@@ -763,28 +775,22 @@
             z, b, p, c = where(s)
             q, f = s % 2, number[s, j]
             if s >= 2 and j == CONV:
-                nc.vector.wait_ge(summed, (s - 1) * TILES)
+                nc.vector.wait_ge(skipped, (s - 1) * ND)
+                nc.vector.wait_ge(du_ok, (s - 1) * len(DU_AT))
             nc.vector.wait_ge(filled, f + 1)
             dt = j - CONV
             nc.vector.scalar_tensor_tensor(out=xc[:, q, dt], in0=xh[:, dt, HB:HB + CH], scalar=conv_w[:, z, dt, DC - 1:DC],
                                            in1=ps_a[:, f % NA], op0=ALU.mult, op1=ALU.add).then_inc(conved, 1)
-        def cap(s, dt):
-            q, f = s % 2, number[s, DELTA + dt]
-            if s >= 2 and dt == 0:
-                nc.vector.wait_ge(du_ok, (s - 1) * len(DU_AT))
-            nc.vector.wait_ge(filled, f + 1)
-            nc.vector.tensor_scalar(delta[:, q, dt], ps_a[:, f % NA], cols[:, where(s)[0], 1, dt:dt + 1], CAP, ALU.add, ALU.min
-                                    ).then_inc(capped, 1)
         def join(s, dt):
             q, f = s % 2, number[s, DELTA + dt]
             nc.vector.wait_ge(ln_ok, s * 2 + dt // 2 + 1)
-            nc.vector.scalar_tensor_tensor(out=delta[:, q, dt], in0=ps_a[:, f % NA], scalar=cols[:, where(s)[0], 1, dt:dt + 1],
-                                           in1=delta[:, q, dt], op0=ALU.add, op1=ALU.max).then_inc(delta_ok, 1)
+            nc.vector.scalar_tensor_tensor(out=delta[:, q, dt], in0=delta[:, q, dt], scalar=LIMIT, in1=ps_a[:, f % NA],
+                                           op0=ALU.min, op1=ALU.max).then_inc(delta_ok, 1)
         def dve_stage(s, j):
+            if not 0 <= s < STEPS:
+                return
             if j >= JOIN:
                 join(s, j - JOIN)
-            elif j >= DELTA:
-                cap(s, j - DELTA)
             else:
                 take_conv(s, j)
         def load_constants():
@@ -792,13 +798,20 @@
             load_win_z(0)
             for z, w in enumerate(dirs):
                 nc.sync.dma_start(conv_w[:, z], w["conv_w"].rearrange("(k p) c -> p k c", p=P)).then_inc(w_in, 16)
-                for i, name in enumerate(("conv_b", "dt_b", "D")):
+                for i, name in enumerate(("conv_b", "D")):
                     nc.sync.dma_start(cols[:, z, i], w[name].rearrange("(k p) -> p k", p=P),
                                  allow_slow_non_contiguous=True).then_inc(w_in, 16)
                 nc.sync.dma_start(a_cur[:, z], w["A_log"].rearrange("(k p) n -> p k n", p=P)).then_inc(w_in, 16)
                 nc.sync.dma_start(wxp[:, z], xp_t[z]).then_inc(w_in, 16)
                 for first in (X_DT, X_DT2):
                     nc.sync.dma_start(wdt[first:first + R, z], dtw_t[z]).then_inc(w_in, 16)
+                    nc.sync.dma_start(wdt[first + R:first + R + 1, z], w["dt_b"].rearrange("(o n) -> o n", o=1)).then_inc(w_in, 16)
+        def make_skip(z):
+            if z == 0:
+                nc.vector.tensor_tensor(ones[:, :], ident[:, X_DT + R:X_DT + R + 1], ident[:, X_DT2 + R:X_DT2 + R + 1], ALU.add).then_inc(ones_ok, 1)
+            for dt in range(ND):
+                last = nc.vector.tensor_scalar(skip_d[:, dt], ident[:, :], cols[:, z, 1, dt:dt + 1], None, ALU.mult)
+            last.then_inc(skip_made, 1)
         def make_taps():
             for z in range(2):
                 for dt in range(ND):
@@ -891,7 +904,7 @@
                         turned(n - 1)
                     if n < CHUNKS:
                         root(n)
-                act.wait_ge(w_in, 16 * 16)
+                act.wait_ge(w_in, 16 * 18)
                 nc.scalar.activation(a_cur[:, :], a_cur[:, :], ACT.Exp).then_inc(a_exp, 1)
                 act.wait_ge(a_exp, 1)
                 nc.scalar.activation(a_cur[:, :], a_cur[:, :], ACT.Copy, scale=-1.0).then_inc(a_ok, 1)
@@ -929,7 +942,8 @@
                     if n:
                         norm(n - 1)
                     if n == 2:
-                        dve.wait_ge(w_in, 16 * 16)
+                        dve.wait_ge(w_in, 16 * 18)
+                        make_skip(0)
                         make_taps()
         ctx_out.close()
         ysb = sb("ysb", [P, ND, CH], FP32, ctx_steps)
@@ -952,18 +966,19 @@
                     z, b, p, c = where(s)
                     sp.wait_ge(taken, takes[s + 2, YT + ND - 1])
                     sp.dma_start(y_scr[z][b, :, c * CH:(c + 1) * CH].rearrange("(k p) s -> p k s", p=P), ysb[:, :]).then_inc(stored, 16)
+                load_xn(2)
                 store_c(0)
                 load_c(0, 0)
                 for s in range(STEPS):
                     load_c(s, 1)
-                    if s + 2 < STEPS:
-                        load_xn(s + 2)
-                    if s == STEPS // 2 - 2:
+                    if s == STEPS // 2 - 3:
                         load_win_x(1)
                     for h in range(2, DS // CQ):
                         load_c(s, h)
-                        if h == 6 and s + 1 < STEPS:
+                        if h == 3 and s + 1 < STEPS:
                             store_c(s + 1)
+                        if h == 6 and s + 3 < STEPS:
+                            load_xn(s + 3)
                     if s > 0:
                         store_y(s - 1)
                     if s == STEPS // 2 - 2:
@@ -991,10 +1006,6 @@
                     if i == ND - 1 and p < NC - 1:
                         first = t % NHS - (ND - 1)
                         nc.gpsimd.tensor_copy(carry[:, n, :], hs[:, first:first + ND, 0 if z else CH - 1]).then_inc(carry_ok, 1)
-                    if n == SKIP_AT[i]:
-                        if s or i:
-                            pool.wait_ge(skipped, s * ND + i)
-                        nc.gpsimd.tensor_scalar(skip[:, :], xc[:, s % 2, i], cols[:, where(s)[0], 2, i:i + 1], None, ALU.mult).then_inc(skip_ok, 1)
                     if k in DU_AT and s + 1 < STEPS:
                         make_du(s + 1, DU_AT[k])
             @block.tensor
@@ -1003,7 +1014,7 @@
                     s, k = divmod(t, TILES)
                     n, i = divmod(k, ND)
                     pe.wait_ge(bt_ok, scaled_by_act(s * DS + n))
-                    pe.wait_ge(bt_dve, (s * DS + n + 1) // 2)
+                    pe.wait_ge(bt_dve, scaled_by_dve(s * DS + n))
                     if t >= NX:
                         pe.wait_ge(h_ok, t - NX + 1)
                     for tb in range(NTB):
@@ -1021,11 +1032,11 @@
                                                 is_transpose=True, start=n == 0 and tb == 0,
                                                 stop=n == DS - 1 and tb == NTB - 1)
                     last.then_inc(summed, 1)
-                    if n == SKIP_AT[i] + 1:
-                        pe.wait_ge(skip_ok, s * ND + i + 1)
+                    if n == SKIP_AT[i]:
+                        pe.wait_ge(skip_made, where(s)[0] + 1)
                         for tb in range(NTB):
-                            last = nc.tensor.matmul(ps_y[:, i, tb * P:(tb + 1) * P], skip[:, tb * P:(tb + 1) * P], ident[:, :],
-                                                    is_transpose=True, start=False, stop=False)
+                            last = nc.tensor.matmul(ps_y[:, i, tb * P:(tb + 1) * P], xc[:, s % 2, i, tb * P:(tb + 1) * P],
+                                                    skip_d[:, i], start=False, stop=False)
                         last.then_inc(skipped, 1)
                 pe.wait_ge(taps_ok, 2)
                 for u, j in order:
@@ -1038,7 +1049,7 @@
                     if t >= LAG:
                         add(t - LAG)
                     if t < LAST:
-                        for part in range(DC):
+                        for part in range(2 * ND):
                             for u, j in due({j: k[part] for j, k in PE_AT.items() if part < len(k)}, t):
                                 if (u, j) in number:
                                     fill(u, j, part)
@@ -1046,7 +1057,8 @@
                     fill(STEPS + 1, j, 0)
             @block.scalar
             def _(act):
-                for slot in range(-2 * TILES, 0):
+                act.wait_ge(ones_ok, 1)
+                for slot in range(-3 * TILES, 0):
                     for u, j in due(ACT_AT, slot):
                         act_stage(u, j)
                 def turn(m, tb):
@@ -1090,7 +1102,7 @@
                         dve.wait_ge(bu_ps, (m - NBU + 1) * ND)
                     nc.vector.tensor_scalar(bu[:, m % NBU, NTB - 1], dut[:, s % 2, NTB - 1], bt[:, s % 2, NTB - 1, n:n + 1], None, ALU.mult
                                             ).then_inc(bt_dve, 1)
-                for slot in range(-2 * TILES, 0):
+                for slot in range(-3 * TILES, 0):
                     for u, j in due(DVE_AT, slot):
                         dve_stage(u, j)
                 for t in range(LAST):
+ + + +
Pick out the lines above that hold the string "part" and show them.

-                        for part in range(DC):
+                        for part in range(2 * ND):
                             for u, j in due({j: k[part] for j, k in PE_AT.items() if part < len(k)}, t):
                                     fill(u, j, part)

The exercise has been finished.